Question

If consecutive whole numbers from $1$ onwards are written one after another to the right of$1$, find the digit at the $31^{\text{st}}$place.
A. $1$
B. $2$
C. $3$
D. $0$

Answer 1

Hint:
We write down our numbers as $1{\text{ 2 3 4 }}...................{\text{upto 31st place }}$then count which digit falls at that place then we will get our answer.

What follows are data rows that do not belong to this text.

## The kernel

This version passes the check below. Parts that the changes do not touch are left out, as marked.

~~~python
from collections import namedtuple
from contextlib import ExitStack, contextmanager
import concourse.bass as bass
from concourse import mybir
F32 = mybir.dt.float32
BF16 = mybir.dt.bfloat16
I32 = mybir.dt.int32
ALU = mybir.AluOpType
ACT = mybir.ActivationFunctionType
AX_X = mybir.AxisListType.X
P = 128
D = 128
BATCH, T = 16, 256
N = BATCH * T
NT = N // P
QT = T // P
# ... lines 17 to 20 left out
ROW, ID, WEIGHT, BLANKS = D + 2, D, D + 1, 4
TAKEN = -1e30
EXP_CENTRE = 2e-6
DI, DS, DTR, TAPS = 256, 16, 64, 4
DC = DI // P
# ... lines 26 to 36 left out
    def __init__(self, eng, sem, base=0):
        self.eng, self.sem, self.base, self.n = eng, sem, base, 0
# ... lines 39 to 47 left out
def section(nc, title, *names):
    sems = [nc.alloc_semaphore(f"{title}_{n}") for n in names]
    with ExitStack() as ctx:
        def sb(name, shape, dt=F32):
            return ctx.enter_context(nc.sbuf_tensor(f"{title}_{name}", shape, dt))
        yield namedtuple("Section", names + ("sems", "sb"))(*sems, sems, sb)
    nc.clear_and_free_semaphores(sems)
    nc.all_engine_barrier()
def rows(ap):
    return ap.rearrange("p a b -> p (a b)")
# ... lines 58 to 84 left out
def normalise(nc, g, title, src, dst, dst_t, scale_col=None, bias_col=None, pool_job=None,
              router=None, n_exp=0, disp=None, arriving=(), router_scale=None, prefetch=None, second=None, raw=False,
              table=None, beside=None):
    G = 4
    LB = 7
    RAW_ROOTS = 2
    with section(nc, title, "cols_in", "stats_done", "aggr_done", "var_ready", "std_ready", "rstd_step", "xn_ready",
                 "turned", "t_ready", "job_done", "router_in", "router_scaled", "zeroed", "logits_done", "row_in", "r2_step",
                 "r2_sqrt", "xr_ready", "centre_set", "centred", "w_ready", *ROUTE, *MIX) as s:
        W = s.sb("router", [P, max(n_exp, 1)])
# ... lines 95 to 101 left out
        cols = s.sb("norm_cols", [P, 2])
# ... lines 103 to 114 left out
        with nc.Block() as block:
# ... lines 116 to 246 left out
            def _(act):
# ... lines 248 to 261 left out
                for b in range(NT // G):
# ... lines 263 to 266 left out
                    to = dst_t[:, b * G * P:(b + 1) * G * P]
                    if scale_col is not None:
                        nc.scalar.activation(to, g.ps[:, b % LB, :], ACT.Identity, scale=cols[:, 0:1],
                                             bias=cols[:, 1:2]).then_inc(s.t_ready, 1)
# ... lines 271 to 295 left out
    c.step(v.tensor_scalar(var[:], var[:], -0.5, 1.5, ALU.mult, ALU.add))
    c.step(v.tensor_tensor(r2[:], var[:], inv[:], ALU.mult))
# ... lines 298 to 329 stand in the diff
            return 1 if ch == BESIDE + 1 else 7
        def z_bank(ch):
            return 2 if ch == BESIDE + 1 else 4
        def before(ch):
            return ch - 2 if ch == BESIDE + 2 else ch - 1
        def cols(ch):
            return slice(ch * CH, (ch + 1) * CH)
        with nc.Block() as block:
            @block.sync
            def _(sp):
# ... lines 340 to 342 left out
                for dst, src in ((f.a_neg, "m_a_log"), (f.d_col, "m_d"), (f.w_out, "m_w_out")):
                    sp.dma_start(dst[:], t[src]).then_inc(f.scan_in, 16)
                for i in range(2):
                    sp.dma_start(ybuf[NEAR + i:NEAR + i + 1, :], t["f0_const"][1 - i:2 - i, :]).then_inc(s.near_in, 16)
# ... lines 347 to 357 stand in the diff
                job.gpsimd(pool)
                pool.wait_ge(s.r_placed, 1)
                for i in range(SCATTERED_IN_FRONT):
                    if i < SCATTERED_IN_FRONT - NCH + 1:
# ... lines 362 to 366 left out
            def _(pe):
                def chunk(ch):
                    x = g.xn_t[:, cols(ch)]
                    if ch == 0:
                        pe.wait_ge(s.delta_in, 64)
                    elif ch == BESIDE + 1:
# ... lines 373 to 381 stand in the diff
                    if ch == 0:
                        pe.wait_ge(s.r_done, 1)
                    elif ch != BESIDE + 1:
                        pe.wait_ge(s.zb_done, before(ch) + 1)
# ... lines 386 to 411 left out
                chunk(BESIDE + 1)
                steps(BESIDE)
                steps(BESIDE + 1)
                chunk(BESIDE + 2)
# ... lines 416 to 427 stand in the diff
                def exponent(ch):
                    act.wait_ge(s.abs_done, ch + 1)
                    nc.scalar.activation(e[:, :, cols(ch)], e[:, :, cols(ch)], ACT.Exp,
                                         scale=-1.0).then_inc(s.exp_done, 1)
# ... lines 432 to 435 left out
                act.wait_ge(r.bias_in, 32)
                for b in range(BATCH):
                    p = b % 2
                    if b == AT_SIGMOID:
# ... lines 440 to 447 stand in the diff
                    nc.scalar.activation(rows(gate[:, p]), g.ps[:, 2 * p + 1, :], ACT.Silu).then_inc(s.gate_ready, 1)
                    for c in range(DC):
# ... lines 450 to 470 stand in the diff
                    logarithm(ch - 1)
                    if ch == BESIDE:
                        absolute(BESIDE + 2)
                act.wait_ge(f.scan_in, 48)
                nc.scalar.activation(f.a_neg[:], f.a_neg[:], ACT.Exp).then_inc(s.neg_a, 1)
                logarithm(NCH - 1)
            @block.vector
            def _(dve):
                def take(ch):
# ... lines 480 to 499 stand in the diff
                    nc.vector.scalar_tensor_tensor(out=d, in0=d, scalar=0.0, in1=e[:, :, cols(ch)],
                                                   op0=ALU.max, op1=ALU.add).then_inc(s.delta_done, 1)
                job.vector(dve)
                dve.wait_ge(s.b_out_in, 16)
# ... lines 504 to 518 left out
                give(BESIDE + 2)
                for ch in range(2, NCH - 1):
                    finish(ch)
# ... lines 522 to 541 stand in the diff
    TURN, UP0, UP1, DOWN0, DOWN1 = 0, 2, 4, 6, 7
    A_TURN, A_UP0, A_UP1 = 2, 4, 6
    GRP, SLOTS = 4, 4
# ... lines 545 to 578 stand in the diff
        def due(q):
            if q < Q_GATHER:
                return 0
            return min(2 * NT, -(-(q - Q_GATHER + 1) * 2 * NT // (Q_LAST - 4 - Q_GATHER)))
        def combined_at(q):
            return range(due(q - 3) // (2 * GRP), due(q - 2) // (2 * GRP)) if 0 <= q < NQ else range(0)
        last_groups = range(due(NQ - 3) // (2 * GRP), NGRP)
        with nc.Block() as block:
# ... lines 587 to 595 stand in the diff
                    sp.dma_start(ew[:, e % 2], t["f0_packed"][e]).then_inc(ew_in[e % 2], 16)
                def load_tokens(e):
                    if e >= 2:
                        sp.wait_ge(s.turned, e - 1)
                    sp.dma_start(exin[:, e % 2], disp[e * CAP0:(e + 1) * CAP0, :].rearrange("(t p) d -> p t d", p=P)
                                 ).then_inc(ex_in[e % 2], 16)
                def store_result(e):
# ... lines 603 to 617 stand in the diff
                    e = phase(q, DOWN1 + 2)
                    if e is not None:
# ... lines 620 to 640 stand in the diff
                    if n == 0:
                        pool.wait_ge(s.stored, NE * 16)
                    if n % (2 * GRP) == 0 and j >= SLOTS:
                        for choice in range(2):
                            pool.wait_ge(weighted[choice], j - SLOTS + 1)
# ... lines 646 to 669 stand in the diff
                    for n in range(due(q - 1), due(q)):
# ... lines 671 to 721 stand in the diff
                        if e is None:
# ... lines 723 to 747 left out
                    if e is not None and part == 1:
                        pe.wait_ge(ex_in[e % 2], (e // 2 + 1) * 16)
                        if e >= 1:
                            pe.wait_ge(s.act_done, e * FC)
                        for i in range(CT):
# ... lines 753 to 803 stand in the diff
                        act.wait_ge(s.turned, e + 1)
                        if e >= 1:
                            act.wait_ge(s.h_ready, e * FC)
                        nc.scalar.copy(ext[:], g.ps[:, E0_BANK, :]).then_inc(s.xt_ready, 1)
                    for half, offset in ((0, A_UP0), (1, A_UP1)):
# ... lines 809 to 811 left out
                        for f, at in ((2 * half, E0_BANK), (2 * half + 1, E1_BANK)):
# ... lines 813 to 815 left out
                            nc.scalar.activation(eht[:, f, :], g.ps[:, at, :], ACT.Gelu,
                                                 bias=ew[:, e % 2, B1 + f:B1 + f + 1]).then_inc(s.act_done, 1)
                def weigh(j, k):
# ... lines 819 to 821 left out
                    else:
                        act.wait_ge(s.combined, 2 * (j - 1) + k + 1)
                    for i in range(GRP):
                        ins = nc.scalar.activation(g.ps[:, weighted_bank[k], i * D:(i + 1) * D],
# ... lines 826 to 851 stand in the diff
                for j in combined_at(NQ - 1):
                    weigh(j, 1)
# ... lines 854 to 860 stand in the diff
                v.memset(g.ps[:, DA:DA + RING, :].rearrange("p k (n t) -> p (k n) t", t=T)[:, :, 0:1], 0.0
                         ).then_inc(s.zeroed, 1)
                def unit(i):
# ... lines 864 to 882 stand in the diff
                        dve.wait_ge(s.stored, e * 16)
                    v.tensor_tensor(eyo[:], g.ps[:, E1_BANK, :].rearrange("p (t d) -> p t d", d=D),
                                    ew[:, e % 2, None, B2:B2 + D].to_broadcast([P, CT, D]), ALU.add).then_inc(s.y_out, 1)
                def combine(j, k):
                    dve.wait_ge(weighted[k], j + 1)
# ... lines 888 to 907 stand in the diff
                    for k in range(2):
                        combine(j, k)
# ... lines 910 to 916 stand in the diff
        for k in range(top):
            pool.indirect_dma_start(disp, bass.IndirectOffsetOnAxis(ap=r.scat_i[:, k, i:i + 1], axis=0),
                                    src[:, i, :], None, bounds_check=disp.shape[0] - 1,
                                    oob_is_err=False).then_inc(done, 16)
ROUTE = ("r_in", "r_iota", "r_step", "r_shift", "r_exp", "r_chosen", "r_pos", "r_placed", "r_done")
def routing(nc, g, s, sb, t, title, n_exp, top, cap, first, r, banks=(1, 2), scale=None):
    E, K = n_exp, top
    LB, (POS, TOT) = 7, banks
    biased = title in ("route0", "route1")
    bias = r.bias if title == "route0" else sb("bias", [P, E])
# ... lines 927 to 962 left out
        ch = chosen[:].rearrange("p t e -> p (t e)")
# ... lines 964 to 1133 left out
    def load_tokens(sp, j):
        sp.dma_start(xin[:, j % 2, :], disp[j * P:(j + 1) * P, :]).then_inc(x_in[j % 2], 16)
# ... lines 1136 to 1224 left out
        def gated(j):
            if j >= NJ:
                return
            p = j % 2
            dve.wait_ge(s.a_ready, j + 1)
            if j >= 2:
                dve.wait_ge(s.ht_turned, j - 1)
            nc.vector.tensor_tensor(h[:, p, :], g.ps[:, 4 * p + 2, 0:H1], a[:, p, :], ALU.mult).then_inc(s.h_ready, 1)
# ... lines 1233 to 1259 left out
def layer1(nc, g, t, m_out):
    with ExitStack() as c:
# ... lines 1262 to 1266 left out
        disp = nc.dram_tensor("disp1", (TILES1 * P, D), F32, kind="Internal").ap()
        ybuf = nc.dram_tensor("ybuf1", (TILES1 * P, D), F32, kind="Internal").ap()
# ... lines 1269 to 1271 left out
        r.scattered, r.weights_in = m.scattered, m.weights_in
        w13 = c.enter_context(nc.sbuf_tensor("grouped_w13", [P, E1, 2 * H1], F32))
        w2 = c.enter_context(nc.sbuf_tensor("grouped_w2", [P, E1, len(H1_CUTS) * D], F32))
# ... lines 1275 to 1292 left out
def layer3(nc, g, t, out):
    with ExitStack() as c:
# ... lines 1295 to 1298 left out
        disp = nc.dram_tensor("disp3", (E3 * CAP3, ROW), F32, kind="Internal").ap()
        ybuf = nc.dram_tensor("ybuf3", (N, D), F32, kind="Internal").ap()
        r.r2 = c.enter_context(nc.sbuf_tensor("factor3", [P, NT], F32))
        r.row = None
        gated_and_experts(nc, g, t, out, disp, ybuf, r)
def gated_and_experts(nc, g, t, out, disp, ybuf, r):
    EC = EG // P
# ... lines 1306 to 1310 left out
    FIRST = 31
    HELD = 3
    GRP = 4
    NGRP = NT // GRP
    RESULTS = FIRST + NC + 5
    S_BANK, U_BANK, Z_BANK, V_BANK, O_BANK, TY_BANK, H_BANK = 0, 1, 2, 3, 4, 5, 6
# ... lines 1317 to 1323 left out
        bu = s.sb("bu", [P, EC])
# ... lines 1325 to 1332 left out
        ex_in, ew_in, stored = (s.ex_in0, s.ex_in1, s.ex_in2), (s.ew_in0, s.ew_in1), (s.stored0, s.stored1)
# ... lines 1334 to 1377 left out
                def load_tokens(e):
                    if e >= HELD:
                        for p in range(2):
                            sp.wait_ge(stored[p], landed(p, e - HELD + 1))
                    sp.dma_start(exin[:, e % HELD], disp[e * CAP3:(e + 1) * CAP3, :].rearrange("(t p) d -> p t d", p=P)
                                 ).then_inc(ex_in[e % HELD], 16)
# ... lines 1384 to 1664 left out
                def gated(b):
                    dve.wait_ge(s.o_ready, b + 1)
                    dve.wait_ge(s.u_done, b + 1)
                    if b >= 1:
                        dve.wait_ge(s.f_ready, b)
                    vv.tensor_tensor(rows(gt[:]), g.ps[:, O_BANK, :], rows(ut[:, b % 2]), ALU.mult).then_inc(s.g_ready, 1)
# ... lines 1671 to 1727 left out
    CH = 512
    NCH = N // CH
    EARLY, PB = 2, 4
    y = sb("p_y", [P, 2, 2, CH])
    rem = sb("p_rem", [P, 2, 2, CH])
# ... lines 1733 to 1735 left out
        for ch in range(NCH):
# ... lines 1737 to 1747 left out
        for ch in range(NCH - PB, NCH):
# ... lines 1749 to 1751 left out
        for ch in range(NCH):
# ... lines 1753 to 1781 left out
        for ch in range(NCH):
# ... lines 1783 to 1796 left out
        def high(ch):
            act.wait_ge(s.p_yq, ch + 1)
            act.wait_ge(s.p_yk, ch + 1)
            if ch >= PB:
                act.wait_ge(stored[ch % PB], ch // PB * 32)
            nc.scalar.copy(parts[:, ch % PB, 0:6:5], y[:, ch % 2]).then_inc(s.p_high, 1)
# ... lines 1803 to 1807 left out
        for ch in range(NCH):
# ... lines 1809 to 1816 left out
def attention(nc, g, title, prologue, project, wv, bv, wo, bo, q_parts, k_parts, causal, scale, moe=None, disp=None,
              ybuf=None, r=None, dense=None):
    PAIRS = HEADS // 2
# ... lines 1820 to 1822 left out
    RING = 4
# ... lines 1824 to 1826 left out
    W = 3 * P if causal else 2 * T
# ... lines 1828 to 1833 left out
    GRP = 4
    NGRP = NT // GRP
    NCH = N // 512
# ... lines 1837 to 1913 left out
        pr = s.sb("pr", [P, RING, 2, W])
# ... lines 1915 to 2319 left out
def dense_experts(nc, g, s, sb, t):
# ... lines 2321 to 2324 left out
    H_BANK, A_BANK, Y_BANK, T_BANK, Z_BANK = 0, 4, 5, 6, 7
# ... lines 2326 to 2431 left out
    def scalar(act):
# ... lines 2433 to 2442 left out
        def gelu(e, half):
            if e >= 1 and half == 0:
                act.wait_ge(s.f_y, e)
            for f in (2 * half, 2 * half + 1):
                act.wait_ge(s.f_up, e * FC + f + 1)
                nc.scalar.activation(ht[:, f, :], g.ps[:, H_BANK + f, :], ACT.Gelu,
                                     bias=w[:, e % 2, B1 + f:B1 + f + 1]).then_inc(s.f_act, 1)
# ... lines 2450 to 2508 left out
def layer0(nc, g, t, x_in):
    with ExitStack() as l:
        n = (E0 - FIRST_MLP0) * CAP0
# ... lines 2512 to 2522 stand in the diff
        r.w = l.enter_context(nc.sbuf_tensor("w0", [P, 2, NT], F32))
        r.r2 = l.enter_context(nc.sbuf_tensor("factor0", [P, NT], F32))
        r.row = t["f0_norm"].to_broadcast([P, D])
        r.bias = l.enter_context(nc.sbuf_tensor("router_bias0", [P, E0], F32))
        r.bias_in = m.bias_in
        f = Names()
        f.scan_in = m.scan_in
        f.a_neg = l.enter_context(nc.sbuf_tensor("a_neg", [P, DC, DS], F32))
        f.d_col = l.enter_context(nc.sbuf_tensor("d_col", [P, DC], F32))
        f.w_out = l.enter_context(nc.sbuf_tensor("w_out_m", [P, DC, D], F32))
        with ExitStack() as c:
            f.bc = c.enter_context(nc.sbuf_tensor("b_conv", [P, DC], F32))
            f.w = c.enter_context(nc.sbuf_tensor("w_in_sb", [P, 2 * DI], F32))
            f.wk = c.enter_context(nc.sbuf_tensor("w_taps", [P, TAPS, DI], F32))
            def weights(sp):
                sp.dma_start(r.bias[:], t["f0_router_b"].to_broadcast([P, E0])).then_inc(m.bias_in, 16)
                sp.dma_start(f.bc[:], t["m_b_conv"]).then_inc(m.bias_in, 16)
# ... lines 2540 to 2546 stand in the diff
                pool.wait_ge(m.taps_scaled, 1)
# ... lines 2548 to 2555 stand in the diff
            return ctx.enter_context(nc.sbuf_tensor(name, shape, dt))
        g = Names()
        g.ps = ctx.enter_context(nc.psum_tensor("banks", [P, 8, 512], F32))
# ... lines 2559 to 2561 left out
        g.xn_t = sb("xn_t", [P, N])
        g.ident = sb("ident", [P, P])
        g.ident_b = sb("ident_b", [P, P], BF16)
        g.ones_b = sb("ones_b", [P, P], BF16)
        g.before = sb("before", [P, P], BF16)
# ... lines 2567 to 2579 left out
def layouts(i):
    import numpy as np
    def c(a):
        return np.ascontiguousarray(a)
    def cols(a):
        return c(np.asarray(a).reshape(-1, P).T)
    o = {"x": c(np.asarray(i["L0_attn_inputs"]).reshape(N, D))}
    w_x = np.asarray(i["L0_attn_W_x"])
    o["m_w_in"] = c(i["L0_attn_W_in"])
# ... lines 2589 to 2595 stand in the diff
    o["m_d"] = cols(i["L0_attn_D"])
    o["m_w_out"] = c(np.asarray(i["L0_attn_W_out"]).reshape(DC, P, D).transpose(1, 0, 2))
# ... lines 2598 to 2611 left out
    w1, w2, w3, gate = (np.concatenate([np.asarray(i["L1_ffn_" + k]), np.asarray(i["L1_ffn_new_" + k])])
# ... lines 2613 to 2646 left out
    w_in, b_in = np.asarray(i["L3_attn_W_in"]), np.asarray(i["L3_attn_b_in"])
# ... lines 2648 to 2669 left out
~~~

Complete step by step solution:
Here we are given that the consecutive whole numbers from $1$ onwards are written one after another to the right of$1$ and we need to find which digit is at the $31^{\text{st}}$ place. There is no other way rather than counting the terms first of all we should know what the whole numbers are. Whole numbers are the numbers starting from zero till infinity like $0,1,2,3,4,.........{\text{ and so on}}$that means the positive integers containing zero are called the whole numbers.
So we must know that every whole number is the integer but every integer is not the whole number as there are also the negative terms in the integers while not in the whole numbers.
Here in the question we are given that if the consecutive whole numbers from $1$ onwards are written one after another to the right of $1$ and we need to find the digit at the $31^{\text{st}}$ place.
So let us write the given statement in the form of the numerical digits so the numbers would be
$1{\text{ 2 3 4 5 6 7 8 9 10 11 12 13 14 15 16 17 18 19 20}}$
So here we get that 1st term is 1 and the second term is 2 and so on at the 31st place we get that there is the term 20 ending so we get that $0$ is the term at the $31^{\text{st}}$ place
So we can say that $0$ is the term at the $31^{\text{st}}$ place

So D is the correct option.

Note:
Every natural number is the whole number but every whole number is not the natural number as the natural numbers do not contain zero which is contained in the whole numbers.